Plaintiff says this instruction singles out for attack one class of evidence, and that it is not in harmony with the general instruction on the credibility of witnesses. We have approved similar instructions, and find no merit in this contention. See Midland Valley Ry. Co. v. Gibson, 94 Okla. 193, 221 P. 100, and cases there cited.
d. Finally, plaintiff says error was committed in giving instruction No. 12:
“In estimating damages the jury are permitted to exercise in weighing the evidence their individual judgments as to the values upon subjects within their knowledge which they have acquired through, experience and observation.”
Plaintiff says this instruction is objectionable in not requiring the jurors to base their judgment as to the weight of the evidence on their experience and observation in common with mankind generally. We think the jury was not misled by this instruction, though it might have been more artfully drawn.

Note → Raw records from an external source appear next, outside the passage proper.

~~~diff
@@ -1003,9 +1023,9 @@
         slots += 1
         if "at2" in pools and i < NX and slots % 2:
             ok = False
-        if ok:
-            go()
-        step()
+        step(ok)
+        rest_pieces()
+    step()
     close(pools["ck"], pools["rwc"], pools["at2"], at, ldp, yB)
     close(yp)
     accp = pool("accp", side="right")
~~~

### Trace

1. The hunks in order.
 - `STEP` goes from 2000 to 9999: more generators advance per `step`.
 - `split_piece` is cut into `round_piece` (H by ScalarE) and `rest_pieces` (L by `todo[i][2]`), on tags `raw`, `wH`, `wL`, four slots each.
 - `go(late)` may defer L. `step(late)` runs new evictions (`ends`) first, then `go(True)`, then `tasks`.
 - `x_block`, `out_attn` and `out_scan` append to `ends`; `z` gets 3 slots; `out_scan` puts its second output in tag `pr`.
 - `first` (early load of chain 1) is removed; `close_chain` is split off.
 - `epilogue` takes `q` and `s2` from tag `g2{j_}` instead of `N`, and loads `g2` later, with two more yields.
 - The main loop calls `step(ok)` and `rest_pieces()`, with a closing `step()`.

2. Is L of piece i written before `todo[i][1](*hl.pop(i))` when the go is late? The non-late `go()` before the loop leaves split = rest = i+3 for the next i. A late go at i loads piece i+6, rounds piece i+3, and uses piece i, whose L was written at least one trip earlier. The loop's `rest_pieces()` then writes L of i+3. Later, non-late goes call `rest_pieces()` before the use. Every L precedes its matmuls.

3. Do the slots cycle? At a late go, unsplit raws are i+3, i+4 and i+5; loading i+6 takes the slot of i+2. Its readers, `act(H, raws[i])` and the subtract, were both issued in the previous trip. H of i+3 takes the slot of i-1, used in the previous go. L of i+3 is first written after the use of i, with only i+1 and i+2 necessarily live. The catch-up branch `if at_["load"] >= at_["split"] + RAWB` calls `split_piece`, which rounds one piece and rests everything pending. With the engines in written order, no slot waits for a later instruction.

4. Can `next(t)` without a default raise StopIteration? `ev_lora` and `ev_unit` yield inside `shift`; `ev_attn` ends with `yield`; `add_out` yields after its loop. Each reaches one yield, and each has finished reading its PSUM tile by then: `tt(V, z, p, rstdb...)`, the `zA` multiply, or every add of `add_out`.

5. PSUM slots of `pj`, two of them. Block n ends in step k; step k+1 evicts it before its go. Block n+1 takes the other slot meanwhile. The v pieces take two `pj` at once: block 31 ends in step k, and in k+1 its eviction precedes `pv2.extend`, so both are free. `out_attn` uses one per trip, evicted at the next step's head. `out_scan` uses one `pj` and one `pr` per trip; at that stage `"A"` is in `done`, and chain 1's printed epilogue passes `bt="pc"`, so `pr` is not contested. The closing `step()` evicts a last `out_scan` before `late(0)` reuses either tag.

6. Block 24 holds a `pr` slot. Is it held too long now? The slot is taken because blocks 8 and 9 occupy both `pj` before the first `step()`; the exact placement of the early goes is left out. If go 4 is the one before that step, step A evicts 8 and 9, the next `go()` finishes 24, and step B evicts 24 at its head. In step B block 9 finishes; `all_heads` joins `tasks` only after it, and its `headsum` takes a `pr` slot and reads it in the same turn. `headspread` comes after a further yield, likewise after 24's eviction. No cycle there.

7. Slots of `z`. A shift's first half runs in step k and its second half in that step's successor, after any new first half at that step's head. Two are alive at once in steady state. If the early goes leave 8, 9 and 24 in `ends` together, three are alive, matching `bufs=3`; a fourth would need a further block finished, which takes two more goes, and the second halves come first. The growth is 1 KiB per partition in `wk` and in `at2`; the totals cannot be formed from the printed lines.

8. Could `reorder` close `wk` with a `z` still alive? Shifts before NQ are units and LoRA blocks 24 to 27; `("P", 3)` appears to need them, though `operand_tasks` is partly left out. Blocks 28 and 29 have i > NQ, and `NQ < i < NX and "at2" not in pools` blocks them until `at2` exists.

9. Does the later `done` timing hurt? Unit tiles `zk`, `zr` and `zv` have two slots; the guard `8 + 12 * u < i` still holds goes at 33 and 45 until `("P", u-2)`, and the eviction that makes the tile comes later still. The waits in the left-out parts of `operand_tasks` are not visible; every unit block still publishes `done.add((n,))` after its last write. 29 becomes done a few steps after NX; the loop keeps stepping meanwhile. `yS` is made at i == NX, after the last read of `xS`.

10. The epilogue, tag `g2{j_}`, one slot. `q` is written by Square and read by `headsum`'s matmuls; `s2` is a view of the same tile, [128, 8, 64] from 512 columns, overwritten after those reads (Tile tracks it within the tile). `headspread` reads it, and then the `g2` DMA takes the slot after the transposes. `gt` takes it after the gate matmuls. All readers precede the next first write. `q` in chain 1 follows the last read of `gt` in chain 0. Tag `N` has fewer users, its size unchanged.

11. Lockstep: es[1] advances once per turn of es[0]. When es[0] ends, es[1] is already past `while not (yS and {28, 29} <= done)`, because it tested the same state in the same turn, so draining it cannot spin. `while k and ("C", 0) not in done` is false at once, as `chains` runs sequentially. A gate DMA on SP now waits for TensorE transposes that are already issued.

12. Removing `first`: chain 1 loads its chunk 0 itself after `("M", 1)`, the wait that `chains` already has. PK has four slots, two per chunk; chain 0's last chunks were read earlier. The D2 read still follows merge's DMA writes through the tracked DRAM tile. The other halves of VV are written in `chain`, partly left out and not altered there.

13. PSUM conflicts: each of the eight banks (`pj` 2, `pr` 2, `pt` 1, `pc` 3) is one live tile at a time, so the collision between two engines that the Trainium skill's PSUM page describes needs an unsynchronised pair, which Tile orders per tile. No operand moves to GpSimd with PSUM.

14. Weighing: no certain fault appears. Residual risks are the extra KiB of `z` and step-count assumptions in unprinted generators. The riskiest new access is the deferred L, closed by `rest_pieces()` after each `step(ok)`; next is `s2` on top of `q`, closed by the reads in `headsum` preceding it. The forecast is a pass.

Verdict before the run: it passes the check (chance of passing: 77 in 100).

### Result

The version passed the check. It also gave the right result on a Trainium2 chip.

We have noticed all the contentions of the plaintiff. Plaintiff cites on authorities in support of several of them. We think the plaintiff had a fair trial, and the jury was fairly instructed, and the verdict as to the damages cannot be said to be excessive.
Affirmed.
DAVISON, V.C.J., and RILEY, BAY-LESS, CORN, ARNOLD, and LUT-TRELL, JJ., concur. WELCH and GIBSON, JJ., dissent.